| PROBLEM DESCRIPTION |
Every line below that contains the word "type" must be copied.

| Records from a collection |
+-------+

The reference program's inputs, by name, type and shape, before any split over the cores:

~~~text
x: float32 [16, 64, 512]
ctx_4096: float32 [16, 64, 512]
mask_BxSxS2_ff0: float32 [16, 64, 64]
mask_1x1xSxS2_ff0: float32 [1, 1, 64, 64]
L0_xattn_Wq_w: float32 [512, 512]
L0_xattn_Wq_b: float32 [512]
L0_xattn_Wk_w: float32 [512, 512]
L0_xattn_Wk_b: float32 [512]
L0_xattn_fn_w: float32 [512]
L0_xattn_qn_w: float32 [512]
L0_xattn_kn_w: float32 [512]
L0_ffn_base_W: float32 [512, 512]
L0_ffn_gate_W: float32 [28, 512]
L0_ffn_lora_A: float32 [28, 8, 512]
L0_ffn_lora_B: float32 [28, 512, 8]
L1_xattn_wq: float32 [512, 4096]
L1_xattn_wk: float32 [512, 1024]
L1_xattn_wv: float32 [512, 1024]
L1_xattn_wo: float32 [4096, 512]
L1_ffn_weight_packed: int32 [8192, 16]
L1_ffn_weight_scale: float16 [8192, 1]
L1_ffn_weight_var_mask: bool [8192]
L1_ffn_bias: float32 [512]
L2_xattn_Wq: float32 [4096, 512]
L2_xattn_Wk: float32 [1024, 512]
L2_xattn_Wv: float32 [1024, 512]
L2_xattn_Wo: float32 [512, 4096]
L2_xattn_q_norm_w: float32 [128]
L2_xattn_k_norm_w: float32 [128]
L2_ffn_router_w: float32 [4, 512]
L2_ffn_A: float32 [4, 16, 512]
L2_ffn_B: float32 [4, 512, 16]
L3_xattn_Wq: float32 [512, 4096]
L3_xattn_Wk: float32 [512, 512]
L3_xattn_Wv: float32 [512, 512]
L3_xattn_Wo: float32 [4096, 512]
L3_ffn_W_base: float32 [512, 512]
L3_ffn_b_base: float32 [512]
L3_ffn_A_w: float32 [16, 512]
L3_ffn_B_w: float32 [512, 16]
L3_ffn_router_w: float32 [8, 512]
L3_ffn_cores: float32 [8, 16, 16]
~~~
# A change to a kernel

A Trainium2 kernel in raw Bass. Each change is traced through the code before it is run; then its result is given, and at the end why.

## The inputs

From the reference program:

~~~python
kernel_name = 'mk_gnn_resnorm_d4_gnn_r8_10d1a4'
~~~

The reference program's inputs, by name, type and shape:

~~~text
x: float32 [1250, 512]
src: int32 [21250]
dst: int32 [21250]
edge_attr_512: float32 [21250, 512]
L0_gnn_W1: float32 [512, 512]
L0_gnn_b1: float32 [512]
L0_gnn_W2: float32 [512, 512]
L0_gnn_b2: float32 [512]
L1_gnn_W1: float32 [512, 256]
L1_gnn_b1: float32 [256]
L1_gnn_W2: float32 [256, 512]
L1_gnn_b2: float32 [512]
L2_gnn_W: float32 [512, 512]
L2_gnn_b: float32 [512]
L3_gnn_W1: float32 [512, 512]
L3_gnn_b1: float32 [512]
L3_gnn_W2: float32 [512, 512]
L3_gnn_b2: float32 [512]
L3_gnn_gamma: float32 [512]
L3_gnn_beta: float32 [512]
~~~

+-------+

| EXERCISE ANSWER |
The reference program's inputs, by name, type and shape, before any split over the cores:
The reference program's inputs, by name, type and shape:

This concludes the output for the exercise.